» **THE TASK**
Set down the data that follows, exactly and completely.

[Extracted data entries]
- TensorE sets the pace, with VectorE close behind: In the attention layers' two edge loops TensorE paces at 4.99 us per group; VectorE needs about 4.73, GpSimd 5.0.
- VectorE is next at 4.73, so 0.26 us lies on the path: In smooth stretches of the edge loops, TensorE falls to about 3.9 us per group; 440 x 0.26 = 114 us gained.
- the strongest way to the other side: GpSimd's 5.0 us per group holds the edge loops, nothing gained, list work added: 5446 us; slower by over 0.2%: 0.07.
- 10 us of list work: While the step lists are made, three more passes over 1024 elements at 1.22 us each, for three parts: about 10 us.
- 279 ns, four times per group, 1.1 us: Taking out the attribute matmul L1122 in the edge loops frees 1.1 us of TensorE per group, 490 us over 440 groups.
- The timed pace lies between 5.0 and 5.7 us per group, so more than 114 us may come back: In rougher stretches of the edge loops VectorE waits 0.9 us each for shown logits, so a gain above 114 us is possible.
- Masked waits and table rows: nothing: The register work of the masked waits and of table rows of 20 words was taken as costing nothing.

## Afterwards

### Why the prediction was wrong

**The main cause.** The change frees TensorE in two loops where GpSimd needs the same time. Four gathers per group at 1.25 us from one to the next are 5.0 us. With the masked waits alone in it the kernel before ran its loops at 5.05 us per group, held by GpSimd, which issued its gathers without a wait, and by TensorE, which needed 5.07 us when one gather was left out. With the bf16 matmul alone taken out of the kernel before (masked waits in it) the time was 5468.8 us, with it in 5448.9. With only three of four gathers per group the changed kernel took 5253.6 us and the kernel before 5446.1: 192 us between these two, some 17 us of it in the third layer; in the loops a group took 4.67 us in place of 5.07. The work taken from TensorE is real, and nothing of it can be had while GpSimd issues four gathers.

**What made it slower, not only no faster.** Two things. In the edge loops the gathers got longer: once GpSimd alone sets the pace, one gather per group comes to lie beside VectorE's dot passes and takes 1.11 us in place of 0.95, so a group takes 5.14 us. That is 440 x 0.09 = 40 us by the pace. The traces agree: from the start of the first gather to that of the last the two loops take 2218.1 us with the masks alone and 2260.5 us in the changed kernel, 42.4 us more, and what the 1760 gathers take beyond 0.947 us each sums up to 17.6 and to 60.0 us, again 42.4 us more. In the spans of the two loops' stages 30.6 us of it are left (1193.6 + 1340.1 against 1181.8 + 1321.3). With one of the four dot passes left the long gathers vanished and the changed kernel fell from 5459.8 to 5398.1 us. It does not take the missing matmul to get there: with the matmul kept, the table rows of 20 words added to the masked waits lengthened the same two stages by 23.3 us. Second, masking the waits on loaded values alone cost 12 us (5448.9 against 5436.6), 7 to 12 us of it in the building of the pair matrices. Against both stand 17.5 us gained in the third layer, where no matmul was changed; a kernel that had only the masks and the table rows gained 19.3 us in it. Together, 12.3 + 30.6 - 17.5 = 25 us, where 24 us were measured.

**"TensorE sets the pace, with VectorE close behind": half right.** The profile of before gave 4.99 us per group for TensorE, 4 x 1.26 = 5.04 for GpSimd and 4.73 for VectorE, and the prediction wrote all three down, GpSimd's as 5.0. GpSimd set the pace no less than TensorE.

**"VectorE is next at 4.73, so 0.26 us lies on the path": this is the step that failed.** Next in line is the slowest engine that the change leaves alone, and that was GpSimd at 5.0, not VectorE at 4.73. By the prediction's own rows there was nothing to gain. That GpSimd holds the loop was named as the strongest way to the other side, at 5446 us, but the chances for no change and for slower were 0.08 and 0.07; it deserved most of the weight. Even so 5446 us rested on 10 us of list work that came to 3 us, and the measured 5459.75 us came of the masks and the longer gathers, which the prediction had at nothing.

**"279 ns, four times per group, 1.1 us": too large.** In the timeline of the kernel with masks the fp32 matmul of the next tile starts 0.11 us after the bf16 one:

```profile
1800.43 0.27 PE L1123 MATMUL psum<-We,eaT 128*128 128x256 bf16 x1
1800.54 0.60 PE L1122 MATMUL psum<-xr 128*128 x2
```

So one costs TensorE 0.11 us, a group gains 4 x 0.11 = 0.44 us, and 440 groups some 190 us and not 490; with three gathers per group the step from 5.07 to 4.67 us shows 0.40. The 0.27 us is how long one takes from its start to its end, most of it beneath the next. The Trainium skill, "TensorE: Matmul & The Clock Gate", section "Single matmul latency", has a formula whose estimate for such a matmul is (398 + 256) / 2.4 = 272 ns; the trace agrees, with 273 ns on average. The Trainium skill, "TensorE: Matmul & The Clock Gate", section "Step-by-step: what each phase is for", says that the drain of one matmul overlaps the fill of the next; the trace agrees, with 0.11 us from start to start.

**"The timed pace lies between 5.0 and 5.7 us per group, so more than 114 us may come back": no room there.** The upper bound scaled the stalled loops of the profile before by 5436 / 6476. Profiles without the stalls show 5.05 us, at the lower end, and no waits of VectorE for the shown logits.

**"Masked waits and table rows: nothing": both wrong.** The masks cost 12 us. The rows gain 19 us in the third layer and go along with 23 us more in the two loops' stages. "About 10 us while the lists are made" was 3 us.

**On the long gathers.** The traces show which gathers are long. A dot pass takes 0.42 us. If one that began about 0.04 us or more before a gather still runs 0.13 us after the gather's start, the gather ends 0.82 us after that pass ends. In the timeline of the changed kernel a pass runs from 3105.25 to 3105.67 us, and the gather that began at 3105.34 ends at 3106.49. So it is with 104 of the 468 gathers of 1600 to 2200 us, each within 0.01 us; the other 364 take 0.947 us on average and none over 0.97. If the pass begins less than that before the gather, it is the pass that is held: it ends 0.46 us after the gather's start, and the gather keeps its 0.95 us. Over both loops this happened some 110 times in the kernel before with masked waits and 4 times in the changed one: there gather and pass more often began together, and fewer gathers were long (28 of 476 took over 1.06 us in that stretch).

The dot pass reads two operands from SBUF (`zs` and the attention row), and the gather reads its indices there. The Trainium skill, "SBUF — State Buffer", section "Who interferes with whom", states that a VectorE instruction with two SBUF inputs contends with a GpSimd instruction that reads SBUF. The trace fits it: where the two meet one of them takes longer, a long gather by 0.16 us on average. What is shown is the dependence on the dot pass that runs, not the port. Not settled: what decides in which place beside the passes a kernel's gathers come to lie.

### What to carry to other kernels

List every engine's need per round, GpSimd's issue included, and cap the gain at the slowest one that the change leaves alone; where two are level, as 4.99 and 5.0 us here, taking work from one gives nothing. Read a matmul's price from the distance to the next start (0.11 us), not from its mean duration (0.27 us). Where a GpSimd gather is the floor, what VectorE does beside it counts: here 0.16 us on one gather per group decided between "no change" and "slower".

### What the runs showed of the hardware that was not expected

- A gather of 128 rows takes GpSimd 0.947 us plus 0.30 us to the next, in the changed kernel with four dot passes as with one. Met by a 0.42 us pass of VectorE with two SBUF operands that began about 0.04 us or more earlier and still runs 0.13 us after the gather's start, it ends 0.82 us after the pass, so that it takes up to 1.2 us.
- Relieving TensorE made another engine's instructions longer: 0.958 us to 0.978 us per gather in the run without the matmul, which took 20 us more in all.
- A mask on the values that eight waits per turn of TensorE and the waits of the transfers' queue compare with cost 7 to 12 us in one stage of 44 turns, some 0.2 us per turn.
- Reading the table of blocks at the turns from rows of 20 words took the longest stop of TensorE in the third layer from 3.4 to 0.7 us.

» **TASK SOLUTION**
- TensorE sets the pace, with VectorE close behind: In the attention layers' two edge loops TensorE paces at 4.99 us per group; VectorE needs about 4.73, GpSimd 5.0.
- VectorE is next at 4.73, so 0.26 us lies on the path: In smooth stretches of the edge loops, TensorE falls to about 3.9 us per group; 440 x 0.26 = 114 us gained.
- the strongest way to the other side: GpSimd's 5.0 us per group holds the edge loops, nothing gained, list work added: 5446 us; slower by over 0.2%: 0.07.
- 10 us of list work: While the step lists are made, three more passes over 1024 elements at 1.22 us each, for three parts: about 10 us.
- 279 ns, four times per group, 1.1 us: Taking out the attribute matmul L1122 in the edge loops frees 1.1 us of TensorE per group, 490 us over 440 groups.
- The timed pace lies between 5.0 and 5.7 us per group, so more than 114 us may come back: In rougher stretches of the edge loops VectorE waits 0.9 us each for shown logits, so a gain above 114 us is possible.
- Masked waits and table rows: nothing: The register work of the masked waits and of table rows of 20 words was taken as costing nothing.

## Afterwards

### Why the prediction was wrong

**The main cause.** The change frees TensorE in two loops where GpSimd needs the same time. Four gathers per group at 1.25 us from one to the next are 5.0 us. With the masked waits alone in it the kernel before ran its loops at 5.05 us per group, held by GpSimd, which issued its gathers without a wait, and by TensorE, which needed 5.07 us when one gather was left out. With the bf16 matmul alone taken out of the kernel before (masked waits in it) the time was 5468.8 us, with it in 5448.9. With only three of four gathers per group the changed kernel took 5253.6 us and the kernel before 5446.1: 192 us between these two, some 17 us of it in the third layer; in the loops a group took 4.67 us in place of 5.07. The work taken from TensorE is real, and nothing of it can be had while GpSimd issues four gathers.

**What made it slower, not only no faster.** Two things. In the edge loops the gathers got longer: once GpSimd alone sets the pace, one gather per group comes to lie beside VectorE's dot passes and takes 1.11 us in place of 0.95, so a group takes 5.14 us. That is 440 x 0.09 = 40 us by the pace. The traces agree: from the start of the first gather to that of the last the two loops take 2218.1 us with the masks alone and 2260.5 us in the changed kernel, 42.4 us more, and what the 1760 gathers take beyond 0.947 us each sums up to 17.6 and to 60.0 us, again 42.4 us more. In the spans of the two loops' stages 30.6 us of it are left (1193.6 + 1340.1 against 1181.8 + 1321.3). With one of the four dot passes left the long gathers vanished and the changed kernel fell from 5459.8 to 5398.1 us. It does not take the missing matmul to get there: with the matmul kept, the table rows of 20 words added to the masked waits lengthened the same two stages by 23.3 us. Second, masking the waits on loaded values alone cost 12 us (5448.9 against 5436.6), 7 to 12 us of it in the building of the pair matrices. Against both stand 17.5 us gained in the third layer, where no matmul was changed; a kernel that had only the masks and the table rows gained 19.3 us in it. Together, 12.3 + 30.6 - 17.5 = 25 us, where 24 us were measured.

**"TensorE sets the pace, with VectorE close behind": half right.** The profile of before gave 4.99 us per group for TensorE, 4 x 1.26 = 5.04 for GpSimd and 4.73 for VectorE, and the prediction wrote all three down, GpSimd's as 5.0. GpSimd set the pace no less than TensorE.

**"VectorE is next at 4.73, so 0.26 us lies on the path": this is the step that failed.** Next in line is the slowest engine that the change leaves alone, and that was GpSimd at 5.0, not VectorE at 4.73. By the prediction's own rows there was nothing to gain. That GpSimd holds the loop was named as the strongest way to the other side, at 5446 us, but the chances for no change and for slower were 0.08 and 0.07; it deserved most of the weight. Even so 5446 us rested on 10 us of list work that came to 3 us, and the measured 5459.75 us came of the masks and the longer gathers, which the prediction had at nothing.

**"279 ns, four times per group, 1.1 us": too large.** In the timeline of the kernel with masks the fp32 matmul of the next tile starts 0.11 us after the bf16 one:

```profile
1800.43 0.27 PE L1123 MATMUL psum<-We,eaT 128*128 128x256 bf16 x1
1800.54 0.60 PE L1122 MATMUL psum<-xr 128*128 x2
```

So one costs TensorE 0.11 us, a group gains 4 x 0.11 = 0.44 us, and 440 groups some 190 us and not 490; with three gathers per group the step from 5.07 to 4.67 us shows 0.40. The 0.27 us is how long one takes from its start to its end, most of it beneath the next. The Trainium skill, "TensorE: Matmul & The Clock Gate", section "Single matmul latency", has a formula whose estimate for such a matmul is (398 + 256) / 2.4 = 272 ns; the trace agrees, with 273 ns on average. The Trainium skill, "TensorE: Matmul & The Clock Gate", section "Step-by-step: what each phase is for", says that the drain of one matmul overlaps the fill of the next; the trace agrees, with 0.11 us from start to start.

**"The timed pace lies between 5.0 and 5.7 us per group, so more than 114 us may come back": no room there.** The upper bound scaled the stalled loops of the profile before by 5436 / 6476. Profiles without the stalls show 5.05 us, at the lower end, and no waits of VectorE for the shown logits.

**"Masked waits and table rows: nothing": both wrong.** The masks cost 12 us. The rows gain 19 us in the third layer and go along with 23 us more in the two loops' stages. "About 10 us while the lists are made" was 3 us.

**On the long gathers.** The traces show which gathers are long. A dot pass takes 0.42 us. If one that began about 0.04 us or more before a gather still runs 0.13 us after the gather's start, the gather ends 0.82 us after that pass ends. In the timeline of the changed kernel a pass runs from 3105.25 to 3105.67 us, and the gather that began at 3105.34 ends at 3106.49. So it is with 104 of the 468 gathers of 1600 to 2200 us, each within 0.01 us; the other 364 take 0.947 us on average and none over 0.97. If the pass begins less than that before the gather, it is the pass that is held: it ends 0.46 us after the gather's start, and the gather keeps its 0.95 us. Over both loops this happened some 110 times in the kernel before with masked waits and 4 times in the changed one: there gather and pass more often began together, and fewer gathers were long (28 of 476 took over 1.06 us in that stretch).

The dot pass reads two operands from SBUF (`zs` and the attention row), and the gather reads its indices there. The Trainium skill, "SBUF — State Buffer", section "Who interferes with whom", states that a VectorE instruction with two SBUF inputs contends with a GpSimd instruction that reads SBUF. The trace fits it: where the two meet one of them takes longer, a long gather by 0.16 us on average. What is shown is the dependence on the dot pass that runs, not the port. Not settled: what decides in which place beside the passes a kernel's gathers come to lie.

### What to carry to other kernels

List every engine's need per round, GpSimd's issue included, and cap the gain at the slowest one that the change leaves alone; where two are level, as 4.99 and 5.0 us here, taking work from one gives nothing. Read a matmul's price from the distance to the next start (0.11 us), not from its mean duration (0.27 us). Where a GpSimd gather is the floor, what VectorE does beside it counts: here 0.16 us on one gather per group decided between "no change" and "slower".

### What the runs showed of the hardware that was not expected

- A gather of 128 rows takes GpSimd 0.947 us plus 0.30 us to the next, in the changed kernel with four dot passes as with one. Met by a 0.42 us pass of VectorE with two SBUF operands that began about 0.04 us or more earlier and still runs 0.13 us after the gather's start, it ends 0.82 us after the pass, so that it takes up to 1.2 us.
- Relieving TensorE made another engine's instructions longer: 0.958 us to 0.978 us per gather in the run without the matmul, which took 20 us more in all.
- A mask on the values that eight waits per turn of TensorE and the waits of the transfers' queue compare with cost 7 to 12 us in one stage of 44 turns, some 0.2 us per turn.
- Reading the table of blocks at the turns from rows of 20 words took the longest stop of TensorE in the third layer from 3.4 to 0.7 us.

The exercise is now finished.